Link Time Optimization (part 2)

Part two of quick notes on Link Time Optimization

Link time optimization (LTO) conducts optimization from the perspective of the entire program, leveraging knowledge of how the entire program is supposed to be structured.

LTO part 1

Now that we have looked at the really simple demonstration, I want to also address an example that deals with complex compute.

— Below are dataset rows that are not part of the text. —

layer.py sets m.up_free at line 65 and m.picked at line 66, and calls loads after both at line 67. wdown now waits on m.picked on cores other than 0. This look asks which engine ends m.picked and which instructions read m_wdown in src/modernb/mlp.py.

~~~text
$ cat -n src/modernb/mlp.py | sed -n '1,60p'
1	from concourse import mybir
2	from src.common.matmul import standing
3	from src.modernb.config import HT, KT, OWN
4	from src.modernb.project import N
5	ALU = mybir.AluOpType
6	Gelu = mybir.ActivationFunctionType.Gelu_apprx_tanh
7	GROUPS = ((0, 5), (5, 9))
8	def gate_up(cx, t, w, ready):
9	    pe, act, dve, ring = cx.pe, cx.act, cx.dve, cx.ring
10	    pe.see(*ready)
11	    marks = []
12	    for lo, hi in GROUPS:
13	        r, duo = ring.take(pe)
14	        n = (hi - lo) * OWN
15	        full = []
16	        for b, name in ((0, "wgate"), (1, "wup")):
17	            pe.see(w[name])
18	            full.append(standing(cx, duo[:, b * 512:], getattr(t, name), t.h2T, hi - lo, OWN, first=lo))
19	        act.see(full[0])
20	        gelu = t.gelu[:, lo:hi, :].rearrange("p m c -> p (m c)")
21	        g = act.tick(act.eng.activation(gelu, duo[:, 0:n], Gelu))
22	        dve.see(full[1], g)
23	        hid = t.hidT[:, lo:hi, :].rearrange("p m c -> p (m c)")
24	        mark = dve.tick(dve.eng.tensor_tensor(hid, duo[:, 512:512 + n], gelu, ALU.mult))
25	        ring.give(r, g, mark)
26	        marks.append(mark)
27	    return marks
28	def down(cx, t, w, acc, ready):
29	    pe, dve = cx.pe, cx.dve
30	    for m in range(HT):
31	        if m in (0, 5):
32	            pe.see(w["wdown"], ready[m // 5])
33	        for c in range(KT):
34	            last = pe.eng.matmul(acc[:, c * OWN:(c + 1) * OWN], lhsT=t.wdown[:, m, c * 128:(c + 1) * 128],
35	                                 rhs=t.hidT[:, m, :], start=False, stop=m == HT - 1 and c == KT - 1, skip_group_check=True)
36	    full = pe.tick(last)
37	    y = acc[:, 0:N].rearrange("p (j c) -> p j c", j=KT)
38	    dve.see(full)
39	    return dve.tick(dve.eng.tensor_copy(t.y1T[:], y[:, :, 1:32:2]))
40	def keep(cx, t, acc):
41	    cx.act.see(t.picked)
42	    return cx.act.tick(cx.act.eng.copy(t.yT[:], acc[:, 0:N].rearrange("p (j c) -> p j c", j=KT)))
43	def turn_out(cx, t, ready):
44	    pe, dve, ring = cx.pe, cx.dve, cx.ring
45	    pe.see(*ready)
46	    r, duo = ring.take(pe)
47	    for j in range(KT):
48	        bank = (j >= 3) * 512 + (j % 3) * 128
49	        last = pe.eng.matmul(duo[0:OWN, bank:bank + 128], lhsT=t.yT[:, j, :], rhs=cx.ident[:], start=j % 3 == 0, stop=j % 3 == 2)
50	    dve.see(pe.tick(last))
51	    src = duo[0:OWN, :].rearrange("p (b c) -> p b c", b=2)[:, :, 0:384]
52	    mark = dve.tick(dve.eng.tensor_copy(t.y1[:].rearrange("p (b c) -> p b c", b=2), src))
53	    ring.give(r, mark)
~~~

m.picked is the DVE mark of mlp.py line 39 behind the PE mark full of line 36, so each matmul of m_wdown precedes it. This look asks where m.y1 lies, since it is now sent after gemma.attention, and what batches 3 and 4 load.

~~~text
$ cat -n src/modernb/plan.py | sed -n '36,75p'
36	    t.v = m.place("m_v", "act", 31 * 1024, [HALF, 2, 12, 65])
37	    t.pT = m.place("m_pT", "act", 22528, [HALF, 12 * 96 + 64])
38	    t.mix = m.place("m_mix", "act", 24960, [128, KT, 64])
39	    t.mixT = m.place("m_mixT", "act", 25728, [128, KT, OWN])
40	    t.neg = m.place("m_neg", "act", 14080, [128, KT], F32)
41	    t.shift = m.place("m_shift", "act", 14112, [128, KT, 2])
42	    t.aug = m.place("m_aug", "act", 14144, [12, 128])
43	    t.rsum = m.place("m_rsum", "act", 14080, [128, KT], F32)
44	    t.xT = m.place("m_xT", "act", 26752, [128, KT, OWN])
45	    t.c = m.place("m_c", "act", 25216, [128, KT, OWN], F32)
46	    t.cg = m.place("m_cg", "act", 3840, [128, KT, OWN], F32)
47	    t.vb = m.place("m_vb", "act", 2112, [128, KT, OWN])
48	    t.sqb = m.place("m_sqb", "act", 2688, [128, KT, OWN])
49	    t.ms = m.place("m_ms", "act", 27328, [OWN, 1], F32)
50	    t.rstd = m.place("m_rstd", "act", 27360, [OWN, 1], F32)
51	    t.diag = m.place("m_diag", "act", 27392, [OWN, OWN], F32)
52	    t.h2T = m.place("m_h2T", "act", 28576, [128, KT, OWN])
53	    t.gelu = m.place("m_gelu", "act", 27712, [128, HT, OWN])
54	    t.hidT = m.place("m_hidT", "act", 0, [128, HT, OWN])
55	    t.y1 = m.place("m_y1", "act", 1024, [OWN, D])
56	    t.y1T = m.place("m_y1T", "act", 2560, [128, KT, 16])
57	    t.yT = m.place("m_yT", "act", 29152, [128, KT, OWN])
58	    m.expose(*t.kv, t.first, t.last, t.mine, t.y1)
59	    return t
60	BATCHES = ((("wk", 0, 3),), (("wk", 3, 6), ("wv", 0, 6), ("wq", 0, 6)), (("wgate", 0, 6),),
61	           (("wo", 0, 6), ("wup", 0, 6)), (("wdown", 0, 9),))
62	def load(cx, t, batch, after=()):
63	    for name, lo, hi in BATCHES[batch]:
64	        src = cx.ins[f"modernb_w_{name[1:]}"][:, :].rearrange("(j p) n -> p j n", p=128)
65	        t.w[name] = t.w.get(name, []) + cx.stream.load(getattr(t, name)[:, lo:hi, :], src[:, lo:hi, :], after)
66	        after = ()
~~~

Let's replace simple to complex compute

Follow-along code example available here

#include "helper.hpp"

double complex_compute(long long i) {
    return sin(i) * cos(i+3);  
}

#include "helper.hpp" 
#include <functional> // for std::functional
#include <iostream>   // for std::cout
#include <string> //for std::string

int main(int argc, char* argv[]) {
    // Make sure we are getting valid arguments
    if (argc != 2) {
        std::cerr << "Usage: " << argv[0] << " <simple | complex>" << std::endl;
        return 1;
    }
    volatile double sum = 0;
    /*
    Using volatile to prevent compiler from optimizing this loop. 
    Removing `volatile` triggers loop optimization and make it run 
    almost 1000 times faster!
    */

    // Decide whether to use simple or complex compute function
    std::function<double(long long)> compute_func;

    std::string choice = argv[1];
    if (choice == "simple") {
        compute_func = simple_compute;
    } else if (choice == "complex") {
        compute_func = complex_compute;
    } else {
        std::cout << "Invalid choice " << choice << ". ";
        std::cout << "Choose either 'simple' or 'complex'" << std::endl;
    }

    const long long iterations = 100000000; // 1e8

    for (long long i = 0; i < iterations; ++i) {
        sum += compute_func(i);
    }

    std::cout << "(" << choice << ")" << " final sum: " << sum << std::endl;
    
    return 0;
}

What do you expect? Should it still run 7% faster with LTO?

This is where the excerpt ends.